Ispirato all’omonimo romanzo pubblicato da Solferino, L’ orto americano racconta la storia di un giovane ragazzo con un passato tormentato e dalle forti ambizioni letterarie che, nella Bologna della Liberazione, si innamora perdutamente di un’infermiera dell’esercito americano, incontrata casualmente dal barbiere. Un solo scambio di sguardi lo fa cadere in una passione travolgente, trasformando la ragazza nella donna dei suoi sogni.
L’anno successivo, il giovane si trasferisce nel Midwest americano, ritrovandosi a vivere, casualmente, in una casa adiacente a quella della sua amata, separata soltanto da un orto misterioso e inquietante. Nella villa vive l’anziana madre della donna, disperata per la scomparsa della figlia, che non ha più dato notizie di sé dalla fine del conflitto. Da qui inizia una drammatica ricerca da parte del ragazzo, un’indagine carica di suspense e tensione, che lo porterà a confrontarsi con i suoi incubi più oscuri.
“La prima cosa che faccio, prima ancora di esplorare l’appartamento americano, è decidere dove posizionare la macchina da scrivere per avere vicinissime le foto dei miei morti[…]Sono i miei morti che mi suggeriscono le storie da raccontare. Almeno a Bologna era così. Li fissavo bene, a volte anche per un giorno, e poi, all’improvviso mi mettevo a scrivere, fulmineo”.
É ciò che afferma il protagonista all’inizio del film, svelando già in qualche modo un’anima tormentata da voci e fantasmi provenienti dal passato.
Cast e Produzione: un incontro di talenti
Il film vede un cast importante: con Filippo Scotti nel ruolo di Lui, ovvero il protagonista, Roberto De Francesco, Romano Reggiani e altri ancora. L’orto americano è una produzione di Duea Film e Minerva Pictures con Rai Cinema, prodotto da Antonio Avati, Gianluca Curti e Santo Versace, con il sostegno della Regione Emilia-Romagna attraverso l’Emilia-Romagna Film Commission. Il film verrà distribuito nelle sale da 01 Distribution.

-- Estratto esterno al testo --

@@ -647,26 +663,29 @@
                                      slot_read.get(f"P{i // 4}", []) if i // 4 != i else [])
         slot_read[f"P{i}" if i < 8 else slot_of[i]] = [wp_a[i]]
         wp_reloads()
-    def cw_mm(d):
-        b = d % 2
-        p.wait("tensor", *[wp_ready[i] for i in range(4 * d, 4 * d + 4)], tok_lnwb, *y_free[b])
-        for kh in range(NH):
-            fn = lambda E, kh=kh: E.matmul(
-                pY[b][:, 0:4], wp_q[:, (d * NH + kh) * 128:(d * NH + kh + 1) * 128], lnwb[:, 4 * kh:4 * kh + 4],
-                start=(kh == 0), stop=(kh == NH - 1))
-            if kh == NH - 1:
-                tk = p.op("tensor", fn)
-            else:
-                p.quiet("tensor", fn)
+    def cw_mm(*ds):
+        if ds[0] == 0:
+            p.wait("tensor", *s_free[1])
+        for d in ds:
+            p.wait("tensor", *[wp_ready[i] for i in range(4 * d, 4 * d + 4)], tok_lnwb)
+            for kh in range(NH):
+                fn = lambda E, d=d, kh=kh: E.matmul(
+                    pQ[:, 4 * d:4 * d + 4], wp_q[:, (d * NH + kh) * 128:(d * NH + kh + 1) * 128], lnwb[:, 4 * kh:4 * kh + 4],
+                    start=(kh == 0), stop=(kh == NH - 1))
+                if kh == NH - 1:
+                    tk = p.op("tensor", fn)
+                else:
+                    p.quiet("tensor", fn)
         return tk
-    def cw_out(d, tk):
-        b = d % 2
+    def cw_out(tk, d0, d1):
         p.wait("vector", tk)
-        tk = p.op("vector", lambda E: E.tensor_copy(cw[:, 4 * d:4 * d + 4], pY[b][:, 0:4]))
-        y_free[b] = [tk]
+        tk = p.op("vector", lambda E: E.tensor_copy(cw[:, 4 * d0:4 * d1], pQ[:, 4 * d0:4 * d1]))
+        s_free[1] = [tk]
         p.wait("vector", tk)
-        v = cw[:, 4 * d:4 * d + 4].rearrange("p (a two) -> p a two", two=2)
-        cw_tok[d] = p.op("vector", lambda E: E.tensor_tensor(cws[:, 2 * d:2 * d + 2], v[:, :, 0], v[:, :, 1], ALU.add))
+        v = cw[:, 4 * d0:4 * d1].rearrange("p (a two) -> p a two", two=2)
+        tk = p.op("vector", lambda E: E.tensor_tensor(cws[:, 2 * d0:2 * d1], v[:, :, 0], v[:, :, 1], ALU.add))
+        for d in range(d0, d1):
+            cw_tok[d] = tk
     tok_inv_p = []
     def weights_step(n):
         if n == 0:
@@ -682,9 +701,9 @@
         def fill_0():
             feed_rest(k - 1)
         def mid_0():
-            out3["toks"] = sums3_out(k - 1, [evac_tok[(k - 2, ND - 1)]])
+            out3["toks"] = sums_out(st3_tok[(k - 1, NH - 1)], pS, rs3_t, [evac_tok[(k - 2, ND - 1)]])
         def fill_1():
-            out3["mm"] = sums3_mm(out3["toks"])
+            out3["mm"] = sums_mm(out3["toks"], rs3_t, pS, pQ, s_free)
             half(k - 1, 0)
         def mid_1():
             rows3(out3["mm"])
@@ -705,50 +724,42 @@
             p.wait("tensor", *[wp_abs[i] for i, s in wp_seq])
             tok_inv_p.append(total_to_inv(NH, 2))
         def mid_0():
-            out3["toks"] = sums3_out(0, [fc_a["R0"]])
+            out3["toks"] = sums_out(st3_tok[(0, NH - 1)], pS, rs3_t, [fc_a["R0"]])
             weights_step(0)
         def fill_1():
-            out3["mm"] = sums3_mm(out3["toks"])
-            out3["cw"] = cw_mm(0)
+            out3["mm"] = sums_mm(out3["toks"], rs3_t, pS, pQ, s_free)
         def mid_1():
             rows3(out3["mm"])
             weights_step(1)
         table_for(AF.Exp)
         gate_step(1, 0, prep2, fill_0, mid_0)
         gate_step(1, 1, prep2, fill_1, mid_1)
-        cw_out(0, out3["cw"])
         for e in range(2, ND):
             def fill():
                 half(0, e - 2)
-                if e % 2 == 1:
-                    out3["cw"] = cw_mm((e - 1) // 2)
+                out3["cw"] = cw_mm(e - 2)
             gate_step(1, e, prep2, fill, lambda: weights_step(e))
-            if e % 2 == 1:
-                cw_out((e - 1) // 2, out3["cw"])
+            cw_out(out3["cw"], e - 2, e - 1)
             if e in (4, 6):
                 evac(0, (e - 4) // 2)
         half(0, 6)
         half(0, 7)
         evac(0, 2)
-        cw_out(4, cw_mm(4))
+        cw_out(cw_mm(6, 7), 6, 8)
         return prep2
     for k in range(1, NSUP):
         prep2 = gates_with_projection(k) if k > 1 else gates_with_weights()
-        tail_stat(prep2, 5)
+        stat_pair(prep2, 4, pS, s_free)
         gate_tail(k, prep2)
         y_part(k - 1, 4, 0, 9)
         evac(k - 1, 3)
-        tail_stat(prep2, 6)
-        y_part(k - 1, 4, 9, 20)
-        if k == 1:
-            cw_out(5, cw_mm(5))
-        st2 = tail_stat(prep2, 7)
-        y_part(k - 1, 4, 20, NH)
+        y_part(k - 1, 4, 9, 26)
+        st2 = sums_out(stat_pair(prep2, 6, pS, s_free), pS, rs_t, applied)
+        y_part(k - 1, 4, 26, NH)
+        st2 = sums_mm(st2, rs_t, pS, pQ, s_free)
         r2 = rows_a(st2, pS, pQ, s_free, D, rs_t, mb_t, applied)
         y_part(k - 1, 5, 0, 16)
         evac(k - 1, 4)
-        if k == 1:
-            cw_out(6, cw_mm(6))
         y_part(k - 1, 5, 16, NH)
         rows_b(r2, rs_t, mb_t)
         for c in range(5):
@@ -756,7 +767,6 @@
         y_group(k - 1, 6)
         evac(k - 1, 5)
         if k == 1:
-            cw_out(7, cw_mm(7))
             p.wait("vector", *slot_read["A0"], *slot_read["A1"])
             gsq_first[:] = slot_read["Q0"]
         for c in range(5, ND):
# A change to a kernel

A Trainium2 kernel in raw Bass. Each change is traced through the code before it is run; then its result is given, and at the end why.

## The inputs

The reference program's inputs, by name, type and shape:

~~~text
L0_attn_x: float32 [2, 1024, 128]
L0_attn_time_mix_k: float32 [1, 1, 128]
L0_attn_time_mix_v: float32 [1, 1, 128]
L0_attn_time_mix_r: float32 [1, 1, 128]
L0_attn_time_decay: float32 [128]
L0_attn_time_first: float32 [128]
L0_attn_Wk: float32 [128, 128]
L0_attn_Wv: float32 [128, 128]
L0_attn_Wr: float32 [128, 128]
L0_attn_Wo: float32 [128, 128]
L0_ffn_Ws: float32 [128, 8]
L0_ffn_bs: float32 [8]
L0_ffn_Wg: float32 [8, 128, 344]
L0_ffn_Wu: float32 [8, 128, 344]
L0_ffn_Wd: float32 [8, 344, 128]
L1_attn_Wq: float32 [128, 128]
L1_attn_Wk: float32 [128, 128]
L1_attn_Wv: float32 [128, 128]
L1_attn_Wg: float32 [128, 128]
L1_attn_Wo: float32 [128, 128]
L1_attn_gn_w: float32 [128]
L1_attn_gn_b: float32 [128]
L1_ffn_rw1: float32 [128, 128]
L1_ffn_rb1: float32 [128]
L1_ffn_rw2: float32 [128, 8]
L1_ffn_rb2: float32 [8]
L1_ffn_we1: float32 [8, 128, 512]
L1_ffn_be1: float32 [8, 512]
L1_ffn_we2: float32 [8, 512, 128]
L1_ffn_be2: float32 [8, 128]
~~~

“La storia che narro, anticipata dal romanzo omonimo pubblicato da Solferino, è anche ‘scorrettamente’ una storia d’amore. Una storia d’amore assoluta, dove l’impossibile diventa possibile, come in quel cinematografo che ho sempre amato”.
Così afferma il regista Pupi Avati, spiegando come il film sia anche un racconto d’amore oltre che un thriller gotico.
L’Orto Americano omaggia Alfred Hitchcock e il cinema noir americano
Pupi Avati, uno dei maestri indiscussi del cinema gotico italiano, ritorna con L’Orto Americano a esplorare i temi del mistero e della paura. La capacità di fondere l’ambientazione emiliana con quella dell’America rurale crea un’atmosfera unica e inquietante, dove il familiare si trasforma in sinistro.
“Il racconto gotico si svolge al concludersi della seconda guerra mondiale, vissuta sia nella provincia americana che nel Polesine, dove il ritrovamento di cadaveri di americani o inglesi rappresentò una lucrosa attività. E poi la scoperta del bianco e nero, di quello autentico[…] Non stavamo girando un film, finalmente stavamo facendo il cinema”.
Spiega il regista italiano, enfatizzando la sua visione artistica che fonde elementi storici con un’estetica cinematografica di grande impatto.
Il film si distingue per l’uso del bianco e nero e per la costruzione visiva che ricorda il cinema di Alfred Hitchcock, in particolare Psyco. Le scenografie, soprattutto quelle ambientate nel Midwest americano, evocano un senso di isolamento e pericolo imminente. Pupi Avati riesce a creare un mondo sospeso tra realtà e incubo, giocando con luci e ombre, e facendo emergere i temi del desiderio, dell’ossessione e della perdita.
Il film è un omaggio al gotico classico, con richiami espliciti alla tradizione cinematografica di Hitchcock, ma al contempo si rinnova con un tocco profondamente personale. Le atmosfere claustrofobiche, la tensione psicologica e l’intreccio tra amore e orrore fanno de L’Orto Americano un’opera che espande i confini del genere, offrendo agli spettatori una riflessione profonda sull’animo umano e i suoi tormenti.